## Work required
Search the data below for lines that include the word "some" and state how many there are, nothing else.

::: Material provided :::

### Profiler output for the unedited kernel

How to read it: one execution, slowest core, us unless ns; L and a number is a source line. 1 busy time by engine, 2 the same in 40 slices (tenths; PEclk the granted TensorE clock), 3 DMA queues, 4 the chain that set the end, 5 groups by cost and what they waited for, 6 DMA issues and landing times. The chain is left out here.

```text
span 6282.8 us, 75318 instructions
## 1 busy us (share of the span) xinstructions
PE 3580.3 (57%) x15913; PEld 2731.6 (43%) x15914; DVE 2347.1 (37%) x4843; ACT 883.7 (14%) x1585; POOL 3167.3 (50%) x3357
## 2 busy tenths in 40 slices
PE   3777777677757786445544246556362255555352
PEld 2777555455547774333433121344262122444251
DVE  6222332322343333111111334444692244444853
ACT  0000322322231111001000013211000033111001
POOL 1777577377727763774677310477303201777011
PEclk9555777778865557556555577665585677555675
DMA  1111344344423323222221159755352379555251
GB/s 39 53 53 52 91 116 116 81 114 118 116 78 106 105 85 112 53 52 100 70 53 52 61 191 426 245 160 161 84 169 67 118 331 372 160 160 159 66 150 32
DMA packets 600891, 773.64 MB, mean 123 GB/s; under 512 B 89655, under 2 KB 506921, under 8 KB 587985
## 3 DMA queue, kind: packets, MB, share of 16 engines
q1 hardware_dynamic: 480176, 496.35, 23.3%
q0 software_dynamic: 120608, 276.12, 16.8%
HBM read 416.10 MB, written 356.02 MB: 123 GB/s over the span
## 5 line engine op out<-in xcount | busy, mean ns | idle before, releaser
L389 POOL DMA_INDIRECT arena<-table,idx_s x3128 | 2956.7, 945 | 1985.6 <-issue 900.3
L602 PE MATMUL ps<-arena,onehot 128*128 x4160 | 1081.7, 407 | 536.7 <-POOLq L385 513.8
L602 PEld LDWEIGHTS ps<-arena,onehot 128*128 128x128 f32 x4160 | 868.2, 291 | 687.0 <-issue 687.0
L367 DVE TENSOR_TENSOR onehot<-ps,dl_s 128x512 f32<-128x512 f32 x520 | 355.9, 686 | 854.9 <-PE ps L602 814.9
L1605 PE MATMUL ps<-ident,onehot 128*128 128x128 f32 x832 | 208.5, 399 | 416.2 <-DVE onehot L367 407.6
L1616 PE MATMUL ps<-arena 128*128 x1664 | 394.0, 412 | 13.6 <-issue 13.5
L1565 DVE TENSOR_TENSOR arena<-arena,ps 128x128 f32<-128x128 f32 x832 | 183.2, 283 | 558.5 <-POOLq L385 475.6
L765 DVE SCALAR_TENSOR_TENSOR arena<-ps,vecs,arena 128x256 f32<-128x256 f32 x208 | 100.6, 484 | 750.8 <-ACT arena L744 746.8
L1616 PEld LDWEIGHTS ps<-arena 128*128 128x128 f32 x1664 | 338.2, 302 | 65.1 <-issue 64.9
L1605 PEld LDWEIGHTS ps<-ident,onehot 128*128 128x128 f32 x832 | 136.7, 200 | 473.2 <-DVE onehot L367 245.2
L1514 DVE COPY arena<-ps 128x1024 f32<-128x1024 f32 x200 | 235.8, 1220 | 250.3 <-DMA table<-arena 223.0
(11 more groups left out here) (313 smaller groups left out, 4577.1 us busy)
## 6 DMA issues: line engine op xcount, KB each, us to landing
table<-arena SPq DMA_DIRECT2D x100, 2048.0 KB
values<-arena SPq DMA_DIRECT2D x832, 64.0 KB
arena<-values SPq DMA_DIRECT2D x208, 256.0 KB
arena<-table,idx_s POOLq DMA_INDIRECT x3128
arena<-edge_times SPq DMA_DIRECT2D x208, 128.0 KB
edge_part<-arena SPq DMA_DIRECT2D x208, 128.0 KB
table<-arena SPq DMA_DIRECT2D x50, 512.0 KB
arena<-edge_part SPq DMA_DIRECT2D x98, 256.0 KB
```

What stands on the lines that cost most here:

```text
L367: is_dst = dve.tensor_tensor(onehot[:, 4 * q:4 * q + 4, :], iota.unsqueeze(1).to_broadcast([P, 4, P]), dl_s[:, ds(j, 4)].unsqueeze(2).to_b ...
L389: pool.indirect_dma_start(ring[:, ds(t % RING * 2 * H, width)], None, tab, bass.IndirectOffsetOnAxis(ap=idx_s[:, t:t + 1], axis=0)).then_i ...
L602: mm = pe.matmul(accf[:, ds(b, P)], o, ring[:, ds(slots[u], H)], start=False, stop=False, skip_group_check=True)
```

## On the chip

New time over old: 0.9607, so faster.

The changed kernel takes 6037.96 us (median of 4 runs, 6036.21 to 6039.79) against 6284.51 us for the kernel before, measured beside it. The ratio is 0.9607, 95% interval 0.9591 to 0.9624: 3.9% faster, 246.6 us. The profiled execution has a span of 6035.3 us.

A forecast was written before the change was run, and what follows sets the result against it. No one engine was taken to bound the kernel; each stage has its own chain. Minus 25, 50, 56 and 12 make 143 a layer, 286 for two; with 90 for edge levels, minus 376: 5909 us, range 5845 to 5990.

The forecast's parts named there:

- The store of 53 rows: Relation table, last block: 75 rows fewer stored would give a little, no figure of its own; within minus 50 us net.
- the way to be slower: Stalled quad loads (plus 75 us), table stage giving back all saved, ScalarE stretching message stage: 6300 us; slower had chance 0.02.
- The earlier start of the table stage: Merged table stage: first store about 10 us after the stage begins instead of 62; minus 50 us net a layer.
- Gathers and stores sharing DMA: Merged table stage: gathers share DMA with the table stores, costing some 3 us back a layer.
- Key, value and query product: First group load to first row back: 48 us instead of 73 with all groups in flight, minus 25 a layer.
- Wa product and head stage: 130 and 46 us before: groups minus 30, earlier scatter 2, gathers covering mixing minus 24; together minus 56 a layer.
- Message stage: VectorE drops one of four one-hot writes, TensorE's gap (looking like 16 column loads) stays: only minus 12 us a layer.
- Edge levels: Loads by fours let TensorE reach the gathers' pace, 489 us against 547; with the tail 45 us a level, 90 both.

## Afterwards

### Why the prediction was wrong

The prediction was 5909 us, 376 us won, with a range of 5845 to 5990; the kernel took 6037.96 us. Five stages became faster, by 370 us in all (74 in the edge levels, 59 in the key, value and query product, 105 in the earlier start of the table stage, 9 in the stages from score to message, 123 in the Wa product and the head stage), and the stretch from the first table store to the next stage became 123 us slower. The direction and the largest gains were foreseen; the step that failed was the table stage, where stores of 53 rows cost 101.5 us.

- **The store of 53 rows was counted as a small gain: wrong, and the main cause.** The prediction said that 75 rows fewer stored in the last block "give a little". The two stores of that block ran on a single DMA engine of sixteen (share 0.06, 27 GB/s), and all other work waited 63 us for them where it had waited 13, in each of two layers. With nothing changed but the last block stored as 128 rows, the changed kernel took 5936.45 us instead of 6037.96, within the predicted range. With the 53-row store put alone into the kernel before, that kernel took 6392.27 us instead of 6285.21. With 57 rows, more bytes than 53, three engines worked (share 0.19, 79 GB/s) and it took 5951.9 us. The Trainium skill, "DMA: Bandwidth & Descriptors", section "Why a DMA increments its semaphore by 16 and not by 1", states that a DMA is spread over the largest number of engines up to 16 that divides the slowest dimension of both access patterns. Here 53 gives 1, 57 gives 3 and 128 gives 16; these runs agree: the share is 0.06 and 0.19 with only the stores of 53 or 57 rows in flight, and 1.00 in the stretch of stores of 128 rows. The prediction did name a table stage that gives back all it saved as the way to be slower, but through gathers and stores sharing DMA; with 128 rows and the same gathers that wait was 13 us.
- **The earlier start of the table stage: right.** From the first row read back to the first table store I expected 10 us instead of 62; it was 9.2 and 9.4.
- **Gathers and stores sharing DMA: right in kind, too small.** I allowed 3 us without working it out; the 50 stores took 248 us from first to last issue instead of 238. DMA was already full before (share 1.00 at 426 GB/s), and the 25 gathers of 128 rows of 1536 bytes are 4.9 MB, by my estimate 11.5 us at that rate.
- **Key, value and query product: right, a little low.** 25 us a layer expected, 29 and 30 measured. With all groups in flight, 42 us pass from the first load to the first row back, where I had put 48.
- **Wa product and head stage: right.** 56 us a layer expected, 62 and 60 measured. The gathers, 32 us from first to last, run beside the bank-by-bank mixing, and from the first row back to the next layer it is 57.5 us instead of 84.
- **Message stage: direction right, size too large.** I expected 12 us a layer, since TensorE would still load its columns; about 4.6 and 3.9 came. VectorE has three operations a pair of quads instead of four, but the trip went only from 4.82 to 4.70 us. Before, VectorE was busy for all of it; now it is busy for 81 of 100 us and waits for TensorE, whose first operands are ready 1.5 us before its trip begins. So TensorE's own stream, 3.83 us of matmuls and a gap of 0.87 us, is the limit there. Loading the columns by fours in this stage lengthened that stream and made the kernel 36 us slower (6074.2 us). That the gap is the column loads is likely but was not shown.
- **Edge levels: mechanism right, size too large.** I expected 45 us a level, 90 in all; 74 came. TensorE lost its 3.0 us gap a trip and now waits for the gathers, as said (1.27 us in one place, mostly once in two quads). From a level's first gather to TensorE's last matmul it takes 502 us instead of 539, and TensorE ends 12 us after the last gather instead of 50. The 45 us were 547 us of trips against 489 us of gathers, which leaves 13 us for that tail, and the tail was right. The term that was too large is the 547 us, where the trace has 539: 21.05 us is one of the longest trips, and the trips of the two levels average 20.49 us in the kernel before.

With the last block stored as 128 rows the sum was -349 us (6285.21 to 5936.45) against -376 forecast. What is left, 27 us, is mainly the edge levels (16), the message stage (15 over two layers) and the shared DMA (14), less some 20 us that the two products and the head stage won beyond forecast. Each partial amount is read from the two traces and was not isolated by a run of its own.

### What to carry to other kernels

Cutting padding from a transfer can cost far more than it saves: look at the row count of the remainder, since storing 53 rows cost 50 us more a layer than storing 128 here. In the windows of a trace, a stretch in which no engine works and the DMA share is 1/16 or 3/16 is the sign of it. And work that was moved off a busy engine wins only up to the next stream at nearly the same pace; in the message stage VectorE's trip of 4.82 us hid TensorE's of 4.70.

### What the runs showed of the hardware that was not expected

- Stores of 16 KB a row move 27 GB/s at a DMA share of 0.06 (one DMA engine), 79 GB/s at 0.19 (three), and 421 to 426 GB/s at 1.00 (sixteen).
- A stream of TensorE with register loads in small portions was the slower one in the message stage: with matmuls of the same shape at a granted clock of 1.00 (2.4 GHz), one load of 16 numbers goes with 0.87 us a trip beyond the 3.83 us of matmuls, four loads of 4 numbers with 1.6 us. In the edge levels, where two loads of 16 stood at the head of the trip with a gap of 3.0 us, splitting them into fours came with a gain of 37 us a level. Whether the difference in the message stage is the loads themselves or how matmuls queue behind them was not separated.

:::

## Output for this task
2